"Baik," Ghea mendengus.Â
Dia mengetukkan satu kata itu dan mengerutkan kening.Â
Ini bukanlah apa yang ada dalam pikirannya ketika Mahiwal mengajaknya berkencan setelah ujian terakhir mata kuliah Shakespeare's Works selesai. Minggu depan tanggal satu tahun sejak mereka bersama, dan sejauh ini, semuanya biasa saja. Seolah kuliah belum cukup membingungkan, Mahiwal Linukh masih menjadi misteri yang belum ia pecahkan.
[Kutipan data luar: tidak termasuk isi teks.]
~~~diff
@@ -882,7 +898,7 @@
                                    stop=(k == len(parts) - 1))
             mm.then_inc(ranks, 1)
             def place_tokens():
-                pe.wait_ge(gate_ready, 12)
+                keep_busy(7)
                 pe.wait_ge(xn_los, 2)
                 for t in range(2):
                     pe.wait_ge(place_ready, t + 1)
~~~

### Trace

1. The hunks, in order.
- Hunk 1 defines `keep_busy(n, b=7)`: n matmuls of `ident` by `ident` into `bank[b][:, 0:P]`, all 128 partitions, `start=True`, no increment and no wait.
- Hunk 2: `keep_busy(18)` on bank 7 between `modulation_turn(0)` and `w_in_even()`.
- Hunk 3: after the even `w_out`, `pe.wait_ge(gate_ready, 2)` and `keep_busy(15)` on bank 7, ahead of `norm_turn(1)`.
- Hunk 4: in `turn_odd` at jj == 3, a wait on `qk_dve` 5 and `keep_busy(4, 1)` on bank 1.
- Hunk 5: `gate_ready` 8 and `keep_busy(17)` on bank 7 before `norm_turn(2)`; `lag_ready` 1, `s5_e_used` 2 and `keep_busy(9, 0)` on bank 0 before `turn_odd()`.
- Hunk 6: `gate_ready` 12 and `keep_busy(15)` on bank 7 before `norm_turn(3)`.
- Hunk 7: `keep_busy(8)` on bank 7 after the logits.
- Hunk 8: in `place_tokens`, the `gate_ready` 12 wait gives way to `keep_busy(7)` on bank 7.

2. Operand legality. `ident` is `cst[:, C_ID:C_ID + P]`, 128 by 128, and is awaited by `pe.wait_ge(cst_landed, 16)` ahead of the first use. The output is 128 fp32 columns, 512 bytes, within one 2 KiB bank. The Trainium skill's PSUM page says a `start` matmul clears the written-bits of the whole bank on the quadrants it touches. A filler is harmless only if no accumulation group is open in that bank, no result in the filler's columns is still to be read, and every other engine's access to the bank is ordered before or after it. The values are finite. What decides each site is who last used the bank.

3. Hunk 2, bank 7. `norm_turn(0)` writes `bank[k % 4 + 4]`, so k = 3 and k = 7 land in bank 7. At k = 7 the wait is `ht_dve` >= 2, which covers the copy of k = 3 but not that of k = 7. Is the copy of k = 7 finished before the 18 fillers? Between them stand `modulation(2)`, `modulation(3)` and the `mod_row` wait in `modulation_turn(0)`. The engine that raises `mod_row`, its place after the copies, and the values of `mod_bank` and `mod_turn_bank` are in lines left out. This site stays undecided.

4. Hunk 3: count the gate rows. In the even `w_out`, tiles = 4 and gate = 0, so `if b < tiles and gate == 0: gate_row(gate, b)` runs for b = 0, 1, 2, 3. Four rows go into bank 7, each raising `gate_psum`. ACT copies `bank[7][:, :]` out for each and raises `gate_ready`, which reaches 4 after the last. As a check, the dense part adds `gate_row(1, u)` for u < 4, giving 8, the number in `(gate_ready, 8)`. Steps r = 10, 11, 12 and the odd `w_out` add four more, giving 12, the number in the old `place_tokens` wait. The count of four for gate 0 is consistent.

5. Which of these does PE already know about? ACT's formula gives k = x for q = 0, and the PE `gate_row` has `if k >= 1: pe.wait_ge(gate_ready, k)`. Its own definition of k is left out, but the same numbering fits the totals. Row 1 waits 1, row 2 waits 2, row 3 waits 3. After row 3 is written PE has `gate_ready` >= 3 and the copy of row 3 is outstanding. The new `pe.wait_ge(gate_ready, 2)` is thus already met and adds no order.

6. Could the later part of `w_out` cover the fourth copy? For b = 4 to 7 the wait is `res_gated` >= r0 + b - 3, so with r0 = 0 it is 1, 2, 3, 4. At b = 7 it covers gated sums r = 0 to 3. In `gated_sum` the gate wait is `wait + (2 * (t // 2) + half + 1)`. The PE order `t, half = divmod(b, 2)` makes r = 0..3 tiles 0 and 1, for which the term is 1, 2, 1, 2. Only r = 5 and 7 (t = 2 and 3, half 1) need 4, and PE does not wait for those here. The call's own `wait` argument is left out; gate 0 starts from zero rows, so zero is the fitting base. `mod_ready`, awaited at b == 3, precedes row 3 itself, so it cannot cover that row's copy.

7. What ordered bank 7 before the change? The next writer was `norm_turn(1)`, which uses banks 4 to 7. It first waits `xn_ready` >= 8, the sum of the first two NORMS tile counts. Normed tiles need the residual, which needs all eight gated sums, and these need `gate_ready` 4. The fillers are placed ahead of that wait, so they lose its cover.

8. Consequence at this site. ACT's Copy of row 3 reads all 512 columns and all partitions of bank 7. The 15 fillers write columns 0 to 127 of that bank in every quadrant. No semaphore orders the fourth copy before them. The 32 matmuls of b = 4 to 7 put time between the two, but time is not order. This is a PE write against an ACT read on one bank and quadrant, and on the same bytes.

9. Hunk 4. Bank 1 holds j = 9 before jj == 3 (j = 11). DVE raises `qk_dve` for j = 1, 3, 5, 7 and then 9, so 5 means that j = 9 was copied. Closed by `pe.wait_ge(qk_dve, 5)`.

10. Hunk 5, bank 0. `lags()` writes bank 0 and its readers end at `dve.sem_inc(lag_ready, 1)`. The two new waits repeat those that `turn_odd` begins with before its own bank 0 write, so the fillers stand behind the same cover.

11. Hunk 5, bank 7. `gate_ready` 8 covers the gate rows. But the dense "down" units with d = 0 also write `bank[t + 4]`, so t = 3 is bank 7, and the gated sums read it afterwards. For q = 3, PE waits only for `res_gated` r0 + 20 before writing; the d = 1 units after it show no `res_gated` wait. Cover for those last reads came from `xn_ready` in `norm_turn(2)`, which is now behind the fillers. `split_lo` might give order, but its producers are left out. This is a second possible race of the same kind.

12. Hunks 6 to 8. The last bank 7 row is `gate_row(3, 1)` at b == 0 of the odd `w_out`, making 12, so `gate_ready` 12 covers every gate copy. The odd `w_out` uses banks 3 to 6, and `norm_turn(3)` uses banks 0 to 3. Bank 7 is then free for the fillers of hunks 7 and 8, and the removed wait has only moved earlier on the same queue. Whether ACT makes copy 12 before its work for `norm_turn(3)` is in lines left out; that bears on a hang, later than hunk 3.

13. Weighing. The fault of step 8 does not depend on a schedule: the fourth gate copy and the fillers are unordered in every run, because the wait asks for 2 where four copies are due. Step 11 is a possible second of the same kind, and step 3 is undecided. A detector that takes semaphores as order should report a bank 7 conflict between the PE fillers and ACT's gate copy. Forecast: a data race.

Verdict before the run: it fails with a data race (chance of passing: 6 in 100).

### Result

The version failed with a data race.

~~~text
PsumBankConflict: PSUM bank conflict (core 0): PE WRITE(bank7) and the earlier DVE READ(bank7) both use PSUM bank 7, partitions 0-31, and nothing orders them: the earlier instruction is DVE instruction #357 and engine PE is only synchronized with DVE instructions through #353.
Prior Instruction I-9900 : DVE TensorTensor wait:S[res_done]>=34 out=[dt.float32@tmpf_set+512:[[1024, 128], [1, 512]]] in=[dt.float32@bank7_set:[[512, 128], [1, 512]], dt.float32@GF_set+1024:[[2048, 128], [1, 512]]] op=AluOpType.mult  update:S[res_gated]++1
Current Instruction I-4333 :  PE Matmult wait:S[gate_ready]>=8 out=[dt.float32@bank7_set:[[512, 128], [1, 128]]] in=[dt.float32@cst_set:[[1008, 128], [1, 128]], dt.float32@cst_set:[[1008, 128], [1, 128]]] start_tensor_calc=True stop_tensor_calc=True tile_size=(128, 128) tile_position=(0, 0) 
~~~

Sebagai Mahasiswa Jurusan Teknik Nuklir, Mahiwal melihat dunia melalui kacamatanya sendiri, tetapi Ghea harus mengakui bahwa ini adalah salah satu hal yang paling dia sukai dari dirinya.
Apa yang kamu pikirkan?
Ghea meraba-raba terjemahannya dan perlahan menjawab sambil mengamati lembar contekan. Betapa bodohnya kamu.
Kurasa maksudmu mempesona.
Tentu saja, konyolnya aku.Â
Ghea tersenyum, memikirkan rambut Mahiwal yang selalu acak-acakan dan kecintaannya yang aneh pada angka. Suatu hari nanti, Ghea akan meyakinkannya untuk meninggalkan buku-buku itu dan melakukan satu atau dua petualangan yang sebenarnya. Coret saja daftar film James Bond jika gaya spionease ini merupakan indikasinya, tetapi selama Ghea bisa menghabiskan waktu bersama Mahiwal, dia tidak mengeluh.
Mahiwal menanyakan pertanyaan lain, tetapi Ghea menjawab dengan, Tidak. Giliranmu. Apa yang kamu pikirkan?
Ghea mempelajari perhitungan dan teori apa yang ada di kepala Mahiwal, bahkan jika itu berarti berkomunikasi melalui ketukan dan garukan di dinding.
Ketukan dan garukan dimulai lagi secara berurutan. Mata Ghea tidak bisa memindai buku mengikuti ketukan Mahiwal yang bertambah cepat. Tangannya mulai kram, dia menjatuhkan pensilnya karena frustrasi.